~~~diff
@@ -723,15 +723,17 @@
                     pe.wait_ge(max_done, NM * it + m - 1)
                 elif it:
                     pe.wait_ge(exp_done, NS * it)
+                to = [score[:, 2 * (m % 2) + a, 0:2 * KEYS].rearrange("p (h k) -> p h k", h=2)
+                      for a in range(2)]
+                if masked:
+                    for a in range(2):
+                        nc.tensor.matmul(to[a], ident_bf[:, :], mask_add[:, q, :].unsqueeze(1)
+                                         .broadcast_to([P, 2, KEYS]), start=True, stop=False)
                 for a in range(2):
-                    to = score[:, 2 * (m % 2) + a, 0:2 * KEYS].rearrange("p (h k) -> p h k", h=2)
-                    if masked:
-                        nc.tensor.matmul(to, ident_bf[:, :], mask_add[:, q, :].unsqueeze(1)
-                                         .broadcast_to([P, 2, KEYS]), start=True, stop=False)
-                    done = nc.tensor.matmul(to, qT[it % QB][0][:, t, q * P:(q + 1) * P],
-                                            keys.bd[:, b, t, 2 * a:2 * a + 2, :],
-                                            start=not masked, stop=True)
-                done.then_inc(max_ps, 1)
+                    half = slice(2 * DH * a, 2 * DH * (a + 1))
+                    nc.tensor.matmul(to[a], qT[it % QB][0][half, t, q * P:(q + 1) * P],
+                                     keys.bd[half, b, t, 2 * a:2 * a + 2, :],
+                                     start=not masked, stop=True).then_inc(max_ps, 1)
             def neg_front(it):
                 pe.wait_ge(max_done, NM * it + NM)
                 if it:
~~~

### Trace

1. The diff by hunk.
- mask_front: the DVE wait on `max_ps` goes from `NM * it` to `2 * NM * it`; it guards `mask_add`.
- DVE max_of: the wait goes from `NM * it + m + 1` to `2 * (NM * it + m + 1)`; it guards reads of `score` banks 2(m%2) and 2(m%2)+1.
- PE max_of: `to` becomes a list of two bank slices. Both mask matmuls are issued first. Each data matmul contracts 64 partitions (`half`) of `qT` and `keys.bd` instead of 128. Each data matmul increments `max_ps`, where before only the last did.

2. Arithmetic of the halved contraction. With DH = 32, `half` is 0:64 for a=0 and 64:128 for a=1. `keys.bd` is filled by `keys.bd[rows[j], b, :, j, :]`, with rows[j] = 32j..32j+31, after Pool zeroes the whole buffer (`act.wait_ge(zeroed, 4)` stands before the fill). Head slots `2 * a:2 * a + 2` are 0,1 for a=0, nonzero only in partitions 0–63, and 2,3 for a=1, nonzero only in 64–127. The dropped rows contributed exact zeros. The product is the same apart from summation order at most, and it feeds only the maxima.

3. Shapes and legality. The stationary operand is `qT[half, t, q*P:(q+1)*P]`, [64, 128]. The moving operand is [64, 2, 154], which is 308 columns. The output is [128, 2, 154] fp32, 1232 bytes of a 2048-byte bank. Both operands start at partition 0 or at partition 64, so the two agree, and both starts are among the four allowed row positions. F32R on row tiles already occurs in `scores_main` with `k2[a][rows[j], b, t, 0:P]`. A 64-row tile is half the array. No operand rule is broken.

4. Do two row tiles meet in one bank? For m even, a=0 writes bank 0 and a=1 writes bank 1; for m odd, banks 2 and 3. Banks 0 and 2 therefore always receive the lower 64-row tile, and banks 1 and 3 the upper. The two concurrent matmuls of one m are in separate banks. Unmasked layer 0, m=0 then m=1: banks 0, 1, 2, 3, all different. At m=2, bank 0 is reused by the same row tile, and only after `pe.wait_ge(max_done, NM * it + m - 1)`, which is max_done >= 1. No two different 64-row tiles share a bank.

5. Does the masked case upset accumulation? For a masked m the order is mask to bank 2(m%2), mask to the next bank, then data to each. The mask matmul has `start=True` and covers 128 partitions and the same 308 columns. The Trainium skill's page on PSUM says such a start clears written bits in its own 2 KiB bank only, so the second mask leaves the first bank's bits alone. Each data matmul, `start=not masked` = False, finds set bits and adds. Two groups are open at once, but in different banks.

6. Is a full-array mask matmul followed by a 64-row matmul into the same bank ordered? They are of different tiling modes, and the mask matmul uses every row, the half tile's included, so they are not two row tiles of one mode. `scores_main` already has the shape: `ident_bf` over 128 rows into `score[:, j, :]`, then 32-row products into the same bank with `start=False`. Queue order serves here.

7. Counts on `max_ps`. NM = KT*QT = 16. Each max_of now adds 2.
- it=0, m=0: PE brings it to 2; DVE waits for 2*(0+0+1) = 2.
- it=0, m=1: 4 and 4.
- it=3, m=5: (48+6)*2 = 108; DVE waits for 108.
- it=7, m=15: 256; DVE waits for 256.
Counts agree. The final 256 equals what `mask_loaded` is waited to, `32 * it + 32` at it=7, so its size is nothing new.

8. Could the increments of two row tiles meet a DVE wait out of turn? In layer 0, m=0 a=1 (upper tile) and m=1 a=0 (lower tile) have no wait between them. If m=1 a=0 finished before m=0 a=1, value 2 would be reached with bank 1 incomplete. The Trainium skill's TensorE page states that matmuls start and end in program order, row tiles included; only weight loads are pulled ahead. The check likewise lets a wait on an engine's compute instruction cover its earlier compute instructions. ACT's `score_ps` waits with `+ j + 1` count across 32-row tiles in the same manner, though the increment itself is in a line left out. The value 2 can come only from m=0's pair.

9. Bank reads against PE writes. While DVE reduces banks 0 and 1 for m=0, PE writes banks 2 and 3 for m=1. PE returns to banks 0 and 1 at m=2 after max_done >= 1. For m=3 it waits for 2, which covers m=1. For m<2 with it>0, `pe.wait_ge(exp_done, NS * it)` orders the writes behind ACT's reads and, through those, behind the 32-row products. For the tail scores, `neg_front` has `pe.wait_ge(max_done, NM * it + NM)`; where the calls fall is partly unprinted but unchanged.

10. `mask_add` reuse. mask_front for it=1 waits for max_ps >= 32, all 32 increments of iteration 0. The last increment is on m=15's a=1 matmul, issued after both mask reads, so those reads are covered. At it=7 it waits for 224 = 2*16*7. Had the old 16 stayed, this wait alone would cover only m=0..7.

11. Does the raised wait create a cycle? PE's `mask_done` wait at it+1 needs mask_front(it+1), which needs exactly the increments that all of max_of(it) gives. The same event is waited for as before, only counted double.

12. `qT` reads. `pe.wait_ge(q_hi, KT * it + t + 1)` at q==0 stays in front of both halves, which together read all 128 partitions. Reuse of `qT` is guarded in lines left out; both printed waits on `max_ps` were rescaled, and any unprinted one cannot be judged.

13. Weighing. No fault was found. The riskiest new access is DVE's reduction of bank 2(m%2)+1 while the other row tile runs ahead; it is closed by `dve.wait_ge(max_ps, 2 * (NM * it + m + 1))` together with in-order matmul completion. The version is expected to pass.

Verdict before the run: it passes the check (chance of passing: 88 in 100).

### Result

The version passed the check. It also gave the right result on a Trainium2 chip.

* * *

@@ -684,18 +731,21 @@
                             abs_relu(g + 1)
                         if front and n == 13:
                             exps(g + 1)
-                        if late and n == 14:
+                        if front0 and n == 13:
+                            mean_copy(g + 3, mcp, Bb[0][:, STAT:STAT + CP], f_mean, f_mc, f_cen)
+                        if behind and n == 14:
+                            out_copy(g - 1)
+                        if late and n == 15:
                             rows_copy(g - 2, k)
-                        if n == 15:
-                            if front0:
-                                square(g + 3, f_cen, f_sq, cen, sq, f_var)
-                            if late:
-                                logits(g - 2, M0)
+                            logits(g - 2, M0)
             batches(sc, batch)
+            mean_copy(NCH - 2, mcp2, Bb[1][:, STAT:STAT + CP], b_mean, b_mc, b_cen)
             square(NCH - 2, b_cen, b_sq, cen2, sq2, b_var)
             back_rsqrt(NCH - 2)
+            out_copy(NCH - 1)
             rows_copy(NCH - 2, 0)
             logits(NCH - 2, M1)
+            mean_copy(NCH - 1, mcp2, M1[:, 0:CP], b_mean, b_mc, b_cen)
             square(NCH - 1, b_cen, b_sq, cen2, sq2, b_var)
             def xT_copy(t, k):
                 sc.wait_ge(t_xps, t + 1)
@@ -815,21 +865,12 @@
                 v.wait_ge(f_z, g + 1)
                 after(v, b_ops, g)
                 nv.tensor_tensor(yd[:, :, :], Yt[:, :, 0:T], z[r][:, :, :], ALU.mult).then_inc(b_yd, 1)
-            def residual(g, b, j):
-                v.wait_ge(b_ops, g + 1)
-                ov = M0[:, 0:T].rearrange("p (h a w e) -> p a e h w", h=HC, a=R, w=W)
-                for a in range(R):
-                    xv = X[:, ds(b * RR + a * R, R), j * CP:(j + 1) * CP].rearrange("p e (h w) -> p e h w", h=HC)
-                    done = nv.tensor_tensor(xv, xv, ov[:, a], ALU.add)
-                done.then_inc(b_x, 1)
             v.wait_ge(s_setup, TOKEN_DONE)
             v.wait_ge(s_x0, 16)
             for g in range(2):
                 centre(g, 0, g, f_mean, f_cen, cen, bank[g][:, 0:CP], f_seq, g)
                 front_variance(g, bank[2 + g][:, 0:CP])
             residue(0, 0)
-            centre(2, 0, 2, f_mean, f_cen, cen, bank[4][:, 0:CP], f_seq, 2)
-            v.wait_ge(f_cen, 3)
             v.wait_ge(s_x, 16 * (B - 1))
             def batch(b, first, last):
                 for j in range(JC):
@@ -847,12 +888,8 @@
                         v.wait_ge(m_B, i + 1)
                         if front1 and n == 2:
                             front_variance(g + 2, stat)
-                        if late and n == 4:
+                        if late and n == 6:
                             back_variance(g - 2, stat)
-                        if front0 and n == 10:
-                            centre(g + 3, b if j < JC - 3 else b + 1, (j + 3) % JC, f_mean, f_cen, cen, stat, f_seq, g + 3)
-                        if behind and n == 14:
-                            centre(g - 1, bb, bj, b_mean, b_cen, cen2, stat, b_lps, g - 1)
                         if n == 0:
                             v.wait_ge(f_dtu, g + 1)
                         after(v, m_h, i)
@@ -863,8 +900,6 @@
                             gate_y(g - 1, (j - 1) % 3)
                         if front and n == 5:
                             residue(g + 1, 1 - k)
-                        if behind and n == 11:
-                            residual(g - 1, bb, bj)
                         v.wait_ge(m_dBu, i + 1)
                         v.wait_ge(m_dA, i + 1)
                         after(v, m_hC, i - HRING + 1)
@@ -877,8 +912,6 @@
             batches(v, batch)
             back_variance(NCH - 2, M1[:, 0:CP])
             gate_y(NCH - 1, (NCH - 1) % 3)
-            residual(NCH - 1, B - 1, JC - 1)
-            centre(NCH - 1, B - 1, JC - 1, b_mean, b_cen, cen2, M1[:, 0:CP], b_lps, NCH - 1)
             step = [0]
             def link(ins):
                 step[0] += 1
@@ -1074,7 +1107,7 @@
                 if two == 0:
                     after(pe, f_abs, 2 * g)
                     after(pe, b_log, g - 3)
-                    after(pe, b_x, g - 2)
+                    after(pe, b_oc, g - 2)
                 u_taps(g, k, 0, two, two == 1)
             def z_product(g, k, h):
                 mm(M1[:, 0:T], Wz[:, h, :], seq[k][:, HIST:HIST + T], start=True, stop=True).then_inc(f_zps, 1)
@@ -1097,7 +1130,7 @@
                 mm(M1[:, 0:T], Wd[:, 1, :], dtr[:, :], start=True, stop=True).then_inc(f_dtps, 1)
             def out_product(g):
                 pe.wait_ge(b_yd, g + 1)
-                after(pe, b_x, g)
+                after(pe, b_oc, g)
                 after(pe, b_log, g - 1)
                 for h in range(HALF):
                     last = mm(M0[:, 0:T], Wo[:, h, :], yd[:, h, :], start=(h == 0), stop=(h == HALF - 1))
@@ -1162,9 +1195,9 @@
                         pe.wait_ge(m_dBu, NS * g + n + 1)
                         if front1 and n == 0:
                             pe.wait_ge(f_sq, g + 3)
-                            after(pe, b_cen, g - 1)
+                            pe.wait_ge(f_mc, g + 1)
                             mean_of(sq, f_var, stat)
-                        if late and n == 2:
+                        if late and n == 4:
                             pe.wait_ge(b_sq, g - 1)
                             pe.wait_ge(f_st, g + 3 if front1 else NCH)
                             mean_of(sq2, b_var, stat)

• [What is expected]
Out of the data above, set down the lines from the one with "- it=0, m=1: 4 and 4." to the one with "9. Bank reads", both included, exactly as written and with no additions.

• [Exercise answer]
- it=0, m=1: 4 and 4.
- it=3, m=5: (48+6)*2 = 108; DVE waits for 108.
- it=7, m=15: 256; DVE waits for 256.
Counts agree. The final 256 equals what `mask_loaded` is waited to, `32 * it + 32` at it=7, so its size is nothing new.

8. Could the increments of two row tiles meet a DVE wait out of turn? In layer 0, m=0 a=1 (upper tile) and m=1 a=0 (lower tile) have no wait between them. If m=1 a=0 finished before m=0 a=1, value 2 would be reached with bank 1 incomplete. The Trainium skill's TensorE page states that matmuls start and end in program order, row tiles included; only weight loads are pulled ahead. The check likewise lets a wait on an engine's compute instruction cover its earlier compute instructions. ACT's `score_ps` waits with `+ j + 1` count across 32-row tiles in the same manner, though the increment itself is in a line left out. The value 2 can come only from m=0's pair.

9. Bank reads against PE writes. While DVE reduces banks 0 and 1 for m=0, PE writes banks 2 and 3 for m=1. PE returns to banks 0 and 1 at m=2 after max_done >= 1. For m=3 it waits for 2, which covers m=1. For m<2 with it>0, `pe.wait_ge(exp_done, NS * it)` orders the writes behind ACT's reads and, through those, behind the 32-row products. For the tail scores, `neg_front` has `pe.wait_ge(max_done, NM * it + NM)`; where the calls fall is partly unprinted but unchanged.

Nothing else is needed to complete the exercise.